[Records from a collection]
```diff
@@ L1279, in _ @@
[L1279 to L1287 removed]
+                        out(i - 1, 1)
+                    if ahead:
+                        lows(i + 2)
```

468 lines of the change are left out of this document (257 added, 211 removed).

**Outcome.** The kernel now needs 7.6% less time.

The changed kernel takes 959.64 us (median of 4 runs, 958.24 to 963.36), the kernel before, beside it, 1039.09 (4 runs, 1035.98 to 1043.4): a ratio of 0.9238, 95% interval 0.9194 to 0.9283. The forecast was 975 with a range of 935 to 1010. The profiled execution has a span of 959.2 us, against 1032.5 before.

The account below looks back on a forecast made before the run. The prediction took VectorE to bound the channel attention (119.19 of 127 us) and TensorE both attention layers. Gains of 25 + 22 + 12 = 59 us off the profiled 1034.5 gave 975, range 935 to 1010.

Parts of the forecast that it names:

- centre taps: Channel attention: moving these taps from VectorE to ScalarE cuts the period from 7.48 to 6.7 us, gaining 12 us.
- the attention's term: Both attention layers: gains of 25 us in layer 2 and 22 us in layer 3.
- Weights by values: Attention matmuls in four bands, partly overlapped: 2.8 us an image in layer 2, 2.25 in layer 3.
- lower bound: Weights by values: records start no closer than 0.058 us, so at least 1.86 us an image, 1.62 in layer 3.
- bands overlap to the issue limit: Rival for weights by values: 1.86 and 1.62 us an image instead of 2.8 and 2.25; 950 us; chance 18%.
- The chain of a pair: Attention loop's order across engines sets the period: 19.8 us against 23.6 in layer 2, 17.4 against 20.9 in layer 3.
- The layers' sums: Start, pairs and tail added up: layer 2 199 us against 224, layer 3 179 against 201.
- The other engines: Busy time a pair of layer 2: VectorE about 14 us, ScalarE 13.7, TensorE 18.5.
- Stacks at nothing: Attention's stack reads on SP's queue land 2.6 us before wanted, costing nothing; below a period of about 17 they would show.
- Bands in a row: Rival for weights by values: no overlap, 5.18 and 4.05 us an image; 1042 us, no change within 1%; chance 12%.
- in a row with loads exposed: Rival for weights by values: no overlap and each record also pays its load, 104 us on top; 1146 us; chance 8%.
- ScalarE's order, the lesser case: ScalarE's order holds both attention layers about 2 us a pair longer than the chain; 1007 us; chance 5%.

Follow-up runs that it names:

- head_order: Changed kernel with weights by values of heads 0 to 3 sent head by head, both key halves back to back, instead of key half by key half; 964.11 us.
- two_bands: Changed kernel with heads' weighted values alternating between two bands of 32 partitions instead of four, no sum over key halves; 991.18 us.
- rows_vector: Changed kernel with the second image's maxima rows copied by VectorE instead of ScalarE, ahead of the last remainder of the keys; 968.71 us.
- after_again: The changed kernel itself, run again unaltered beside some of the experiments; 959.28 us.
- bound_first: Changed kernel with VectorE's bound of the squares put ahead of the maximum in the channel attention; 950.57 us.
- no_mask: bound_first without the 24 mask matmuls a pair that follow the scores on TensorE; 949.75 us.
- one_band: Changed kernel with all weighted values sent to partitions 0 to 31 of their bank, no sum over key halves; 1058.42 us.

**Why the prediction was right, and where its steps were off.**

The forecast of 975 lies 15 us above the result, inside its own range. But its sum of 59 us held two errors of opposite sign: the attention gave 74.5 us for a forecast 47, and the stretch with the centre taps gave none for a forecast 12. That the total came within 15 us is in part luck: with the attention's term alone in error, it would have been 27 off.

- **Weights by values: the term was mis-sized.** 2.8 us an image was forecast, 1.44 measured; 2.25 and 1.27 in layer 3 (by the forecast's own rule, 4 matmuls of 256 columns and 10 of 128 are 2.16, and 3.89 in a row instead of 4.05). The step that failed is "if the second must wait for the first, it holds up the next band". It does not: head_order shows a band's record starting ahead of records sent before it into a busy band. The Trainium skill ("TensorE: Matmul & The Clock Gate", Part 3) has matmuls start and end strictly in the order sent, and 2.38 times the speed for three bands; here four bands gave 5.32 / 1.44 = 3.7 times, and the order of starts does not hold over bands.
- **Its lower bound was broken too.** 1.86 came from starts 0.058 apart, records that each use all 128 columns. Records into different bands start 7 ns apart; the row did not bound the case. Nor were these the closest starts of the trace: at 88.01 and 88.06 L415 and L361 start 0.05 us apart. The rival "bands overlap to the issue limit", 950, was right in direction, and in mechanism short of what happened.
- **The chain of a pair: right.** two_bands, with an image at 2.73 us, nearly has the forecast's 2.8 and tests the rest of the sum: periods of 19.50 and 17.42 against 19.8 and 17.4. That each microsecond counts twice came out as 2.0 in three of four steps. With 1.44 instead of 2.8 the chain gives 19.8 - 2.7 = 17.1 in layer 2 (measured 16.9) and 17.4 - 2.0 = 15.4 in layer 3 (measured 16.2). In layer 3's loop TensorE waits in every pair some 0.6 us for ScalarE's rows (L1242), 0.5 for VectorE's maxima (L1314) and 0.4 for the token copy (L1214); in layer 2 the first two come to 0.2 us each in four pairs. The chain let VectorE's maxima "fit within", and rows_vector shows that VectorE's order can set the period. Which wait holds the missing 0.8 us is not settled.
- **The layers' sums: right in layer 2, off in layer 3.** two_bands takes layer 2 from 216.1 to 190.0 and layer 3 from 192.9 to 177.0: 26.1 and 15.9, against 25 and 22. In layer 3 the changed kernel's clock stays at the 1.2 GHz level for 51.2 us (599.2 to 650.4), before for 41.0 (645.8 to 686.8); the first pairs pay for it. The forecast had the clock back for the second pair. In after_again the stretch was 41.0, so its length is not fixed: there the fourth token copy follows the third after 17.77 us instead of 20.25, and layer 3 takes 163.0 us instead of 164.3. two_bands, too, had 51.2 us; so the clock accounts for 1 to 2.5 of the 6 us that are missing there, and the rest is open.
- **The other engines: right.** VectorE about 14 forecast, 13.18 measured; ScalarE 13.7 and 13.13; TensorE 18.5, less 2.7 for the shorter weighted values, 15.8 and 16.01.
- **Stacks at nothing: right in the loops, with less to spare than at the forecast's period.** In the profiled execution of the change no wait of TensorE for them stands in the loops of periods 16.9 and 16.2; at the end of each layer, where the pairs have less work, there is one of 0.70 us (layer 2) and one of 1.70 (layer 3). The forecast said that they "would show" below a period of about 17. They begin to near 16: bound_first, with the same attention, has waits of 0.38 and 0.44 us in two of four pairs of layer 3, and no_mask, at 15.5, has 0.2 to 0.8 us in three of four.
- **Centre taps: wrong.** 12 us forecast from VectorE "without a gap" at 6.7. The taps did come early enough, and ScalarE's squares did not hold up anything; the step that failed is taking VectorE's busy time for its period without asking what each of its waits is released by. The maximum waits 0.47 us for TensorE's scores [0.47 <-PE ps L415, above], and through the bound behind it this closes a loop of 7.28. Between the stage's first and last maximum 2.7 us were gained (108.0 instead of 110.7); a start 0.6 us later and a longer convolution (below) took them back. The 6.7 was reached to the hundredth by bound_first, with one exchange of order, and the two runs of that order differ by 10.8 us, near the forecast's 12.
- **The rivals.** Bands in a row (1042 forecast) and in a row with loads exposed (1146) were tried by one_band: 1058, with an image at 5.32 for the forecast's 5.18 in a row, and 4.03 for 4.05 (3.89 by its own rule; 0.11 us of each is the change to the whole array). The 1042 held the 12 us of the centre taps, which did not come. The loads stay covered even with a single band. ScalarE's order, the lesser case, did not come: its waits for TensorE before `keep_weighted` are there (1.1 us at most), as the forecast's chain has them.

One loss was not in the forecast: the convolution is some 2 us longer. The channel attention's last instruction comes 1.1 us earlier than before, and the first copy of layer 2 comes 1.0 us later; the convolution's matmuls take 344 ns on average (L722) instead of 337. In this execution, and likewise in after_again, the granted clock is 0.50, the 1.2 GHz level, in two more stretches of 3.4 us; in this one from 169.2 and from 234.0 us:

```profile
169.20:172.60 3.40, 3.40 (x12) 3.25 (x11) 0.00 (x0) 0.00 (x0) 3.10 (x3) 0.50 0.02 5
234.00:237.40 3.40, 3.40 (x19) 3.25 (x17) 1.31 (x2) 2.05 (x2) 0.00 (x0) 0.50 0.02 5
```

What the task requires: The expected answer is an exact copy of the lines above, beginning at the line with "- Weights by" and ending at the line with "- The layers'", with both ends in.

Output of the exercise:
- Weights by values: Attention matmuls in four bands, partly overlapped: 2.8 us an image in layer 2, 2.25 in layer 3.
- lower bound: Weights by values: records start no closer than 0.058 us, so at least 1.86 us an image, 1.62 in layer 3.
- bands overlap to the issue limit: Rival for weights by values: 1.86 and 1.62 us an image instead of 2.8 and 2.25; 950 us; chance 18%.
- The chain of a pair: Attention loop's order across engines sets the period: 19.8 us against 23.6 in layer 2, 17.4 against 20.9 in layer 3.
- The layers' sums: Start, pairs and tail added up: layer 2 199 us against 224, layer 3 179 against 201.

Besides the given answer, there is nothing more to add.